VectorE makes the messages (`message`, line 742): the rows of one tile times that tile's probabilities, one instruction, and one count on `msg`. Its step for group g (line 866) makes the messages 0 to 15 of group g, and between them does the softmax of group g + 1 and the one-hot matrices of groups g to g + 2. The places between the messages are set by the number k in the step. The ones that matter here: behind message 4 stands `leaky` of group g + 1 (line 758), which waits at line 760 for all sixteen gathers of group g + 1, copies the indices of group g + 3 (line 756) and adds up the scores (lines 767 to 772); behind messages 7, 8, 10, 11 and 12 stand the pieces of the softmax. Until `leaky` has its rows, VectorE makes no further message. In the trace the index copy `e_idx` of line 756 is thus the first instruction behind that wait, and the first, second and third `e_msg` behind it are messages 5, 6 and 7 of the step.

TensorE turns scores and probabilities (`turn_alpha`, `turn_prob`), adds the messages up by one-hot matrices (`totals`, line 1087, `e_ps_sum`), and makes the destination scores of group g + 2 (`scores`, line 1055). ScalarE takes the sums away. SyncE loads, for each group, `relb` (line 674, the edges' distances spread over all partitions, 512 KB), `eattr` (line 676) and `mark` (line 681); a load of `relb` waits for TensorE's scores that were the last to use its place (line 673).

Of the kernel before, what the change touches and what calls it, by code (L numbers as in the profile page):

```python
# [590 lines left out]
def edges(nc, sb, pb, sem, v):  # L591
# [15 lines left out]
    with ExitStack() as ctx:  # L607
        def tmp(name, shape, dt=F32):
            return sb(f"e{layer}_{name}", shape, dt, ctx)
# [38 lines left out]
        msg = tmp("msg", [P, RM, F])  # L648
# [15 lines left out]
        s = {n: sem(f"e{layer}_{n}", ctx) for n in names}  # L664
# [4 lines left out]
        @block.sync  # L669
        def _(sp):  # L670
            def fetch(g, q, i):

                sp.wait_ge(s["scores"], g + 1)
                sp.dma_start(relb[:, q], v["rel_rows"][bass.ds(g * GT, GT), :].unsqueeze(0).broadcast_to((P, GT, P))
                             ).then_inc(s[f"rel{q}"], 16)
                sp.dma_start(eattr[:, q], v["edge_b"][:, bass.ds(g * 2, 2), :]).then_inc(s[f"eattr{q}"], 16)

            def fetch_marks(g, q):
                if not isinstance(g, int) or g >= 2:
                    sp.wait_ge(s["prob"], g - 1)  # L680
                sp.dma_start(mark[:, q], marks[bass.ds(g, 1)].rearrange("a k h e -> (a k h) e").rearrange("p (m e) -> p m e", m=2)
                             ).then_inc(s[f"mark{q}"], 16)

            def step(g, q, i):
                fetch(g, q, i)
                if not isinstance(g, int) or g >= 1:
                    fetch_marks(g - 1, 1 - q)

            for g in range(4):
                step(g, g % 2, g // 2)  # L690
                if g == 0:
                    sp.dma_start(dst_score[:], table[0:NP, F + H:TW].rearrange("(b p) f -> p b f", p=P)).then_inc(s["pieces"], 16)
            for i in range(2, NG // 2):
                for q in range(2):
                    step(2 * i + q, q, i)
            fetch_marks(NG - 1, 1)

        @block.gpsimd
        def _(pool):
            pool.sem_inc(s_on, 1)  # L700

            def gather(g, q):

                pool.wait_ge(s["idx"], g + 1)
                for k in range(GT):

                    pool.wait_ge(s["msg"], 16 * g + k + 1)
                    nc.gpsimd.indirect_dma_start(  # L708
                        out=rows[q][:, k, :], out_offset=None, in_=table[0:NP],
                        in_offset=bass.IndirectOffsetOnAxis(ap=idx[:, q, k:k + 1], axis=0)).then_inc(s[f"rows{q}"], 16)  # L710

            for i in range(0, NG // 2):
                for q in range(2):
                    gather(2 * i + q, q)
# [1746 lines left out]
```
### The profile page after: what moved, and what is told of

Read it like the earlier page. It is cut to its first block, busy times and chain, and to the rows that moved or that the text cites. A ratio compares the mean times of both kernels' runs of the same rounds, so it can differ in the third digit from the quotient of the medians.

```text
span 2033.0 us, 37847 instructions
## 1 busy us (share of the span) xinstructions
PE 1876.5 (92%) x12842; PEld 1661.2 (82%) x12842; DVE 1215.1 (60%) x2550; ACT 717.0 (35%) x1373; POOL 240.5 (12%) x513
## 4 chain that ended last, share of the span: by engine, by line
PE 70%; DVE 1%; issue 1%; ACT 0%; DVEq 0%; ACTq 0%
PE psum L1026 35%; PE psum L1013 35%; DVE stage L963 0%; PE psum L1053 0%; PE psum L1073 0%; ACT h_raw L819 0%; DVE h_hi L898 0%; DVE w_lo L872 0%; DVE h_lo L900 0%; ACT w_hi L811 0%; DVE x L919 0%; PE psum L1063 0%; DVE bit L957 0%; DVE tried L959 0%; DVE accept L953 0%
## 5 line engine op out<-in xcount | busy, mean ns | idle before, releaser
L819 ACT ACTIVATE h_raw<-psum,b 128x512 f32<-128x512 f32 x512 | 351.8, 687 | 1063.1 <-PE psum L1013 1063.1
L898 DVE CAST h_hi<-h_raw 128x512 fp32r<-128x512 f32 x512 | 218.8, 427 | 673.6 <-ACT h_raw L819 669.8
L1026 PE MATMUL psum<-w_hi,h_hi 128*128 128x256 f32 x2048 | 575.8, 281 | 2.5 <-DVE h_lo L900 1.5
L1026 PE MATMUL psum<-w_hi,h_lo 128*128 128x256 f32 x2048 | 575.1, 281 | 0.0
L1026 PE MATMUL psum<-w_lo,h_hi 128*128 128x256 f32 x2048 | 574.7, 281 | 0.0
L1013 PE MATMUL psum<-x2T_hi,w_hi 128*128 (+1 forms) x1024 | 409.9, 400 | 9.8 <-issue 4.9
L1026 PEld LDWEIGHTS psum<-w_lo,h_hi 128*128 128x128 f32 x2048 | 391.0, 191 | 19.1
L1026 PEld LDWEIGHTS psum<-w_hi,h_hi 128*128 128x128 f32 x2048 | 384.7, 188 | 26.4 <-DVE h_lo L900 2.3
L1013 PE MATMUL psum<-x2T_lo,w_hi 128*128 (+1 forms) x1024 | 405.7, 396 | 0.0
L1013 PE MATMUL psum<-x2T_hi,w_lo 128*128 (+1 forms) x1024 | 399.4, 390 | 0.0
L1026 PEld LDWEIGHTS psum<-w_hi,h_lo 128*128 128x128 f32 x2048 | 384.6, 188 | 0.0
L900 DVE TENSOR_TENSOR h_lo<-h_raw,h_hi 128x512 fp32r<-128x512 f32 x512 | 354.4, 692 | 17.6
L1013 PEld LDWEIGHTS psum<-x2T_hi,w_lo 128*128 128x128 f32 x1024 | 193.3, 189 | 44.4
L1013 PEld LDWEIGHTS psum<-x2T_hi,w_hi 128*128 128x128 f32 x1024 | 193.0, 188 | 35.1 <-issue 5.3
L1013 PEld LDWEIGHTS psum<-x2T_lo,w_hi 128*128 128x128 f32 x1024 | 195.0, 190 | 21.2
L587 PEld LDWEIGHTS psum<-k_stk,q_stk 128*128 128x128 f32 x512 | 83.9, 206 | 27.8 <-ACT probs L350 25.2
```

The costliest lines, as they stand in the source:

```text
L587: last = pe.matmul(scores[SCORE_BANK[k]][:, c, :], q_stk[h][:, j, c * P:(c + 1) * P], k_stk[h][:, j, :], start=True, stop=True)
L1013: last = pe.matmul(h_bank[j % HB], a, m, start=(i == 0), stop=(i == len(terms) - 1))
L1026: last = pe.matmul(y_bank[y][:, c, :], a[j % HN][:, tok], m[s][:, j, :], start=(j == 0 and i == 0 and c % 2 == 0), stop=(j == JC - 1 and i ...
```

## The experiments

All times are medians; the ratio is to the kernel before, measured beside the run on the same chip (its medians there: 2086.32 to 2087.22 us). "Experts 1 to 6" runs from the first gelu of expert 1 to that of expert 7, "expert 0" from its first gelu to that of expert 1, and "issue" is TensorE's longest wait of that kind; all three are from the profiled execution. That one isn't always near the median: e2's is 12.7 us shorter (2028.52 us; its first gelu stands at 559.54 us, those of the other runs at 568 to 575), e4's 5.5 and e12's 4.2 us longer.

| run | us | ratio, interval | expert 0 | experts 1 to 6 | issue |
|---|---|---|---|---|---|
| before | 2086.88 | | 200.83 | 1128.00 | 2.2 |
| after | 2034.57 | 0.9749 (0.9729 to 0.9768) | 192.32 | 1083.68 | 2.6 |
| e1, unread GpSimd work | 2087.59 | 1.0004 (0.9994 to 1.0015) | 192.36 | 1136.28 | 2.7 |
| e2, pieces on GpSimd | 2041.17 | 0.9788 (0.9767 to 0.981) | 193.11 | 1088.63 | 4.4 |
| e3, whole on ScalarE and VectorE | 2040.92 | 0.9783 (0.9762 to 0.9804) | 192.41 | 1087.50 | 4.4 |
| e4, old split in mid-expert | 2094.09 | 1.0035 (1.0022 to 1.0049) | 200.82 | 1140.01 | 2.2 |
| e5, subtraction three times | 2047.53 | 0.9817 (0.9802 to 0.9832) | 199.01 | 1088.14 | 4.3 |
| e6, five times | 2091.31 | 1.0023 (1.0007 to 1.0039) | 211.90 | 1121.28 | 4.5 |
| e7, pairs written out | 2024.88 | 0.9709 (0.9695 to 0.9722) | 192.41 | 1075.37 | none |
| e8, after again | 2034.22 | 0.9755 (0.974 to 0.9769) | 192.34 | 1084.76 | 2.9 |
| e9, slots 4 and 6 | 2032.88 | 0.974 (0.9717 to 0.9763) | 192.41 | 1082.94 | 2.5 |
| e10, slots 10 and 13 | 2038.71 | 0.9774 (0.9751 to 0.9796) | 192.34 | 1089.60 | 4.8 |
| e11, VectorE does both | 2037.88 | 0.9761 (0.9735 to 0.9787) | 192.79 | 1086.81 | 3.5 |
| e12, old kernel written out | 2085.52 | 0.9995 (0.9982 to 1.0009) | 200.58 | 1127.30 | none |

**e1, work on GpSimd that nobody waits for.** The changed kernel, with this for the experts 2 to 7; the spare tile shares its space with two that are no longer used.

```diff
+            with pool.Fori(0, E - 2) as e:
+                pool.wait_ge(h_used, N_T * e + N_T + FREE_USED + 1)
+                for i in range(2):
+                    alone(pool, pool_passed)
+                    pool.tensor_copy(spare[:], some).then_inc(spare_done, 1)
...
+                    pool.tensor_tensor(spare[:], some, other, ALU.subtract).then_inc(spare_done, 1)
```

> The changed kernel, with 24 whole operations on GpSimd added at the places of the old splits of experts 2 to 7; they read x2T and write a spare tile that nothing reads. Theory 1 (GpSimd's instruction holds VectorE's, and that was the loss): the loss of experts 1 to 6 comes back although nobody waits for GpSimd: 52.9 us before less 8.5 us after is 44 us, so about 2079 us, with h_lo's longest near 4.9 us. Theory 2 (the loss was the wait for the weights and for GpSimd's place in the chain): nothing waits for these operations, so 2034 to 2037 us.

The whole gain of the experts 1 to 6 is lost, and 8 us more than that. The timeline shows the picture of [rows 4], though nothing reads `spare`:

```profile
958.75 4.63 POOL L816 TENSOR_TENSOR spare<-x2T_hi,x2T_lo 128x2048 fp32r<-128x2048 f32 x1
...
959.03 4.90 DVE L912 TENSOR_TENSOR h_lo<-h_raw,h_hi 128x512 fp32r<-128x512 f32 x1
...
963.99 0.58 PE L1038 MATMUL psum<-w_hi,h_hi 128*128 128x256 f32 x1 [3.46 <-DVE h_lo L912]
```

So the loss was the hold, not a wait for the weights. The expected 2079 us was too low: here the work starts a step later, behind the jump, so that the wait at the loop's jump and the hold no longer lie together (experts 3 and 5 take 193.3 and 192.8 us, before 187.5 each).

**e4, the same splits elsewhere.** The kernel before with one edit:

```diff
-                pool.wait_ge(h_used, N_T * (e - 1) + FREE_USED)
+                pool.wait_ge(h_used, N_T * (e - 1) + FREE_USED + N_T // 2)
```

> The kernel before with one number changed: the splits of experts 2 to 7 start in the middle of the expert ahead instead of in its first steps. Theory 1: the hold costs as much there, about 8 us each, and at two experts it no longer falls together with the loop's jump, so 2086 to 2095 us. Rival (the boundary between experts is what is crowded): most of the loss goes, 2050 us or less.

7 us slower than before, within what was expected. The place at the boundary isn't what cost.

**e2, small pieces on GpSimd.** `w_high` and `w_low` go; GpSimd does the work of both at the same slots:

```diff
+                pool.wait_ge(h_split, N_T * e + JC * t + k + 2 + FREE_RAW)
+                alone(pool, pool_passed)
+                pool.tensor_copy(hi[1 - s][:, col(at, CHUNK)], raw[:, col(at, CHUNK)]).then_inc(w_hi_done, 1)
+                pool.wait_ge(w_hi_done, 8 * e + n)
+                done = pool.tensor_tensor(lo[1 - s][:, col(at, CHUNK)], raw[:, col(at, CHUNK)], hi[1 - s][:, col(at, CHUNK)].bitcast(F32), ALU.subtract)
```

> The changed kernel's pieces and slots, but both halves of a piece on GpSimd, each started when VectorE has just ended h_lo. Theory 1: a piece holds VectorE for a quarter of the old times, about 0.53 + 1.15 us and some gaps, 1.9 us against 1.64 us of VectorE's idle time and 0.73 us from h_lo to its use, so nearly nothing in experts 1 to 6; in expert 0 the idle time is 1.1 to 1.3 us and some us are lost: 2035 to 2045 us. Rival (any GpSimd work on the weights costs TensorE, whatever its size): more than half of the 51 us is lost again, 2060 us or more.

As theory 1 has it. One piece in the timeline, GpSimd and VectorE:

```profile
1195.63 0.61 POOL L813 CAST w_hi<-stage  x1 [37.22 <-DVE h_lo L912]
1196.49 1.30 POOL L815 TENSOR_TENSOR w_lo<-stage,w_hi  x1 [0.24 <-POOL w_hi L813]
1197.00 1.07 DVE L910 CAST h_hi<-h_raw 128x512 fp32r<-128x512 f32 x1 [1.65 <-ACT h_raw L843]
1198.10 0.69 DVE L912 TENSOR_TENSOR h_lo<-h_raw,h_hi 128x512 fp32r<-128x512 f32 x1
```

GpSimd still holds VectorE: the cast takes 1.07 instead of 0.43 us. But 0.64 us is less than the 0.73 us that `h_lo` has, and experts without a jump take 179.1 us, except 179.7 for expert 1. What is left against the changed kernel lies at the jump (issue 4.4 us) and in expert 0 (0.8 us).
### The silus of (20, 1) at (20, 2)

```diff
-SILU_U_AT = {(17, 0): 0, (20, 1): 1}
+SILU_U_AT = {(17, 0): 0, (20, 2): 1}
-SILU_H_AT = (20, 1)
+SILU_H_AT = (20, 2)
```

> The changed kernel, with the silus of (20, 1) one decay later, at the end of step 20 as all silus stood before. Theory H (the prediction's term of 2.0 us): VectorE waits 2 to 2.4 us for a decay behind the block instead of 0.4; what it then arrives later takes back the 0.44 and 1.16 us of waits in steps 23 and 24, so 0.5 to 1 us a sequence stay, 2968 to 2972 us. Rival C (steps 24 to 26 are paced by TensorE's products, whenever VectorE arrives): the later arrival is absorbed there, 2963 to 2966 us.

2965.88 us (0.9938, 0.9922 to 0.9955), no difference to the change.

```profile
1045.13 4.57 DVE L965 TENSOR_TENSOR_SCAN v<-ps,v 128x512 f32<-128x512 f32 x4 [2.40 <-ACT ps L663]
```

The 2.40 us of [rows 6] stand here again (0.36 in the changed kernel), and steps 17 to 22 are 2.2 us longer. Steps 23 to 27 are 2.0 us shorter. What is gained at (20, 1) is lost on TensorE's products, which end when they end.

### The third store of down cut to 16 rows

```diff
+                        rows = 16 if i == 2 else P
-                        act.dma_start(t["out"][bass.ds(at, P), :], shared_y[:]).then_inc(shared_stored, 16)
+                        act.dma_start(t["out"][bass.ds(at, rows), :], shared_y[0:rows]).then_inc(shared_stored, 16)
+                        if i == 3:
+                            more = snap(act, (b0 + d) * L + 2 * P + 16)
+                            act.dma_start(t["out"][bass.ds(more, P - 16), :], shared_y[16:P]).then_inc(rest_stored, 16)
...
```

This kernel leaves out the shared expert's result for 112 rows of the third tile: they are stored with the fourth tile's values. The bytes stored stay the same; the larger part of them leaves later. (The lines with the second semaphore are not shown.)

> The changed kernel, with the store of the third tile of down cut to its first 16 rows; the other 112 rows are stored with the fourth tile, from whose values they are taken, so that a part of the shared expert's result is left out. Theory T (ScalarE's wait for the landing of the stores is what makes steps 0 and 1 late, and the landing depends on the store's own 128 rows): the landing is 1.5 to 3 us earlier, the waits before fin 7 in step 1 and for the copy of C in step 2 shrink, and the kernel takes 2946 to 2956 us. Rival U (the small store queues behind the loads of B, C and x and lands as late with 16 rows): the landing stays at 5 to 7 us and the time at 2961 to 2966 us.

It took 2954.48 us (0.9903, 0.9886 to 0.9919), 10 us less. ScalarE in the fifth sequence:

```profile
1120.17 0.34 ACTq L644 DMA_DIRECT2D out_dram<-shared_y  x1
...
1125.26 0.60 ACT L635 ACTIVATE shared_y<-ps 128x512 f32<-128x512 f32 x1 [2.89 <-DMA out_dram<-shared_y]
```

Work required
Search the data above for lines holding "messages" and copy each of them.

Answer for this exercise
VectorE makes the messages (`message`, line 742): the rows of one tile times that tile's probabilities, one instruction, and one count on `msg`. Its step for group g (line 866) makes the messages 0 to 15 of group g, and between them does the softmax of group g + 1 and the one-hot matrices of groups g to g + 2. The places between the messages are set by the number k in the step. The ones that matter here: behind message 4 stands `leaky` of group g + 1 (line 758), which waits at line 760 for all sixteen gathers of group g + 1, copies the indices of group g + 3 (line 756) and adds up the scores (lines 767 to 772); behind messages 7, 8, 10, 11 and 12 stand the pieces of the softmax. Until `leaky` has its rows, VectorE makes no further message. In the trace the index copy `e_idx` of line 756 is thus the first instruction behind that wait, and the first, second and third `e_msg` behind it are messages 5, 6 and 7 of the step.
TensorE turns scores and probabilities (`turn_alpha`, `turn_prob`), adds the messages up by one-hot matrices (`totals`, line 1087, `e_ps_sum`), and makes the destination scores of group g + 2 (`scores`, line 1055). ScalarE takes the sums away. SyncE loads, for each group, `relb` (line 674, the edges' distances spread over all partitions, 512 KB), `eattr` (line 676) and `mark` (line 681); a load of `relb` waits for TensorE's scores that were the last to use its place (line 673).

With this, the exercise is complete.